---- DATA EXCERPTS
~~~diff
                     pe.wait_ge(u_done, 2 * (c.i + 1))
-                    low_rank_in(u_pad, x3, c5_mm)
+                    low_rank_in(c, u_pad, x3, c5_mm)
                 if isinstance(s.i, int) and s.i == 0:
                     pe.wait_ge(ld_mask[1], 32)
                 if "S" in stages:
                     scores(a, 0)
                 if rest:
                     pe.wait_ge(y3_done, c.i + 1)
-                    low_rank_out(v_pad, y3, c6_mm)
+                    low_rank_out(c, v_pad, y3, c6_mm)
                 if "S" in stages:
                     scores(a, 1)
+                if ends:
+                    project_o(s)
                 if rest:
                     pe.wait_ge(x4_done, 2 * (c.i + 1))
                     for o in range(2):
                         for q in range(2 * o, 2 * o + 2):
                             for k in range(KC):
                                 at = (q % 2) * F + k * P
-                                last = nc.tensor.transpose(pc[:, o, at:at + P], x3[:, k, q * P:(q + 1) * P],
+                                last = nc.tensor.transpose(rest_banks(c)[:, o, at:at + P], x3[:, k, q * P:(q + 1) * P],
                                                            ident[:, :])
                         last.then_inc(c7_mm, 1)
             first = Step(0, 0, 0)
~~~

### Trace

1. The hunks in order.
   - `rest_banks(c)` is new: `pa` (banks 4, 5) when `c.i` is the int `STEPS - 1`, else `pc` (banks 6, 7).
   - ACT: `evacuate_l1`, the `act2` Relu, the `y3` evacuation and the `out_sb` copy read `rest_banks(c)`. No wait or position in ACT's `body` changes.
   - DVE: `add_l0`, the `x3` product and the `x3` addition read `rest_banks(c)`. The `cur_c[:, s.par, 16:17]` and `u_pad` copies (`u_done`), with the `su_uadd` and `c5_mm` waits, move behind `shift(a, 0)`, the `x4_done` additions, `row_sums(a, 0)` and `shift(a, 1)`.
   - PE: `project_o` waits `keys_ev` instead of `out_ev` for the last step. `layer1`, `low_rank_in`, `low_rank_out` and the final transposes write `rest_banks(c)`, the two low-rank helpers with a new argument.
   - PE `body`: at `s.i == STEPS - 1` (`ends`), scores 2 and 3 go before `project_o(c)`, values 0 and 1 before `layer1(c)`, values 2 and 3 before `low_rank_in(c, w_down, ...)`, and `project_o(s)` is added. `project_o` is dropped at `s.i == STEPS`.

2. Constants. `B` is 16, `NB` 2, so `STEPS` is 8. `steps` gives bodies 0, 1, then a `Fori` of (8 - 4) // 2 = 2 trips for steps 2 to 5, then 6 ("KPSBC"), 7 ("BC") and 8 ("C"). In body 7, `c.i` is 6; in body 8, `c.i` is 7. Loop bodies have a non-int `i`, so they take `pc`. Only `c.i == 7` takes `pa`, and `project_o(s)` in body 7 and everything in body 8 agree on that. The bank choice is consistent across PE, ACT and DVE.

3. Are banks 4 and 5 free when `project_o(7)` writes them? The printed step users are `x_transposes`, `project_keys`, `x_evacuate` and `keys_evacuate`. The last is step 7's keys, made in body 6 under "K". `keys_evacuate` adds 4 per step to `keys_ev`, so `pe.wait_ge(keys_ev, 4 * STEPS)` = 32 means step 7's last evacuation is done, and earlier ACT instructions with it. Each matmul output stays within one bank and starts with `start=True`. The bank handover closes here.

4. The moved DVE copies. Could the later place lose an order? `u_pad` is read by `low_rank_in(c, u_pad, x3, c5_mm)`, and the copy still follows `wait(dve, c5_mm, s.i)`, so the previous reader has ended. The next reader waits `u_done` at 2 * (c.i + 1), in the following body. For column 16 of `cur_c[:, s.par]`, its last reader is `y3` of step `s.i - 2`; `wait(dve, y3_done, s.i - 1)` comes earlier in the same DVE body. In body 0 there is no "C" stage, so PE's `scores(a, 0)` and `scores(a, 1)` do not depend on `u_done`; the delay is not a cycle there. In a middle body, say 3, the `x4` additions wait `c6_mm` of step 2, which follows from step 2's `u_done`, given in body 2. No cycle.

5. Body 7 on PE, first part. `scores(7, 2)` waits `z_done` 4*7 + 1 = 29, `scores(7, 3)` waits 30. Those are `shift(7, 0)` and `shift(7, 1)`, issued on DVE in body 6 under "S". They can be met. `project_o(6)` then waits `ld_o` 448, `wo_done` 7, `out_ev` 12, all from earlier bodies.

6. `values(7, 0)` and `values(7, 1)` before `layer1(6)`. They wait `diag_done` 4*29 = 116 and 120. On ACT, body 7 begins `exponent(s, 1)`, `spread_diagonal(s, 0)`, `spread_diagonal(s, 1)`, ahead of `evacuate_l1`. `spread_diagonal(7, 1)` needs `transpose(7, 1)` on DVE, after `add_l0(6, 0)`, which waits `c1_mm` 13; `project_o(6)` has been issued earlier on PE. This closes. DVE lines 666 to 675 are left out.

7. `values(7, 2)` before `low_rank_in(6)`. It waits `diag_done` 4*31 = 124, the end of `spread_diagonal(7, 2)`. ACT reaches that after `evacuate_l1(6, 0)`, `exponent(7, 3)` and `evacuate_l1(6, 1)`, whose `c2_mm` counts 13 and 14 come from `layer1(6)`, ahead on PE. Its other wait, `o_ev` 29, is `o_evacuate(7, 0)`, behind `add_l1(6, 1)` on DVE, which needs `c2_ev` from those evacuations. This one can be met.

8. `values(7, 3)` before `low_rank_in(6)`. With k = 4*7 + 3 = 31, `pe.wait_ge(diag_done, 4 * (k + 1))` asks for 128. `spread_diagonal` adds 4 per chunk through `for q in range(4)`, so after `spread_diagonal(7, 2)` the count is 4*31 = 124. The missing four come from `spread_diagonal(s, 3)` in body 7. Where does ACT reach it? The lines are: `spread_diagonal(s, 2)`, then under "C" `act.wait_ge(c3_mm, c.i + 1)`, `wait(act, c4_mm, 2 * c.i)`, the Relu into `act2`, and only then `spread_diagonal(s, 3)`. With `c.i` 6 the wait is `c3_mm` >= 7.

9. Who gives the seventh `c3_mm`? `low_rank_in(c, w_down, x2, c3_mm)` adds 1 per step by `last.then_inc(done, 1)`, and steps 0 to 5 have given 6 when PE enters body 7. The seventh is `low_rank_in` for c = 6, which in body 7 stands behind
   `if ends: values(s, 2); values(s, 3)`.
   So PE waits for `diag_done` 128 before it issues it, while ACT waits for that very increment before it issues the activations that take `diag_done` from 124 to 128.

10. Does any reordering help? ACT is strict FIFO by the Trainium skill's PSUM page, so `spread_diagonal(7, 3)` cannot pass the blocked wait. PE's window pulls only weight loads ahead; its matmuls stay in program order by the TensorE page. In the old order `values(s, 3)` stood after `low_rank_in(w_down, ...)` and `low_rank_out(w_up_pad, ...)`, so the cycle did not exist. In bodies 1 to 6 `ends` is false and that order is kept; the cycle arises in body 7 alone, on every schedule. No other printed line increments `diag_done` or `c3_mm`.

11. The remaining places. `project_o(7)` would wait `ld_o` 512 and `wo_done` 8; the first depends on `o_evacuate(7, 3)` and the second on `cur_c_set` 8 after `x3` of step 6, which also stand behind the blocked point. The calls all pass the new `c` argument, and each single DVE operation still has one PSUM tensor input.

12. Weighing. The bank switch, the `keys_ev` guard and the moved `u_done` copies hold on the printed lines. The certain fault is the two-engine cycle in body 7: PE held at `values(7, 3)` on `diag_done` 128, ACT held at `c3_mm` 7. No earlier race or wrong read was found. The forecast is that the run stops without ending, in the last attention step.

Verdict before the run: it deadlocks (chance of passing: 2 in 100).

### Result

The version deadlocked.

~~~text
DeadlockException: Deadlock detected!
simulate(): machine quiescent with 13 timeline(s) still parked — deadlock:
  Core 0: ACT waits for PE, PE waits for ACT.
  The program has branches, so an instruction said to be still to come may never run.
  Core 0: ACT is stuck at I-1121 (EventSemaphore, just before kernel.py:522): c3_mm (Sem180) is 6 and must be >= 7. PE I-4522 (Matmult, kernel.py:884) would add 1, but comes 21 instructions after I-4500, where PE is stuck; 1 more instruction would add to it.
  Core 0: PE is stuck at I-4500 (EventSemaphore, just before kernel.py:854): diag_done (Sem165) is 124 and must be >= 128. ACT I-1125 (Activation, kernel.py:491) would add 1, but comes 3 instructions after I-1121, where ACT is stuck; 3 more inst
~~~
--------
**YOUR INSTRUCTIONS:** Where the material contains a line with "printed", return that line.

**TASK SOLUTION:**
3. Are banks 4 and 5 free when `project_o(7)` writes them? The printed step users are `x_transposes`, `project_keys`, `x_evacuate` and `keys_evacuate`. The last is step 7's keys, made in body 6 under "K". `keys_evacuate` adds 4 per step to `keys_ev`, so `pe.wait_ge(keys_ev, 4 * STEPS)` = 32 means step 7's last evacuation is done, and earlier ACT instructions with it. Each matmul output stays within one bank and starts with `start=True`. The bank handover closes here.
10. Does any reordering help? ACT is strict FIFO by the Trainium skill's PSUM page, so `spread_diagonal(7, 3)` cannot pass the blocked wait. PE's window pulls only weight loads ahead; its matmuls stay in program order by the TensorE page. In the old order `values(s, 3)` stood after `low_rank_in(w_down, ...)` and `low_rank_out(w_up_pad, ...)`, so the cycle did not exist. In bodies 1 to 6 `ends` is false and that order is kept; the cycle arises in body 7 alone, on every schedule. No other printed line increments `diag_done` or `c3_mm`.
12. Weighing. The bank switch, the `keys_ev` guard and the moved `u_done` copies hold on the printed lines. The certain fault is the two-engine cycle in body 7: PE held at `values(7, 3)` on `diag_done` 128, ACT held at `c3_mm` 7. No earlier race or wrong read was found. The forecast is that the run stops without ending, in the last attention step.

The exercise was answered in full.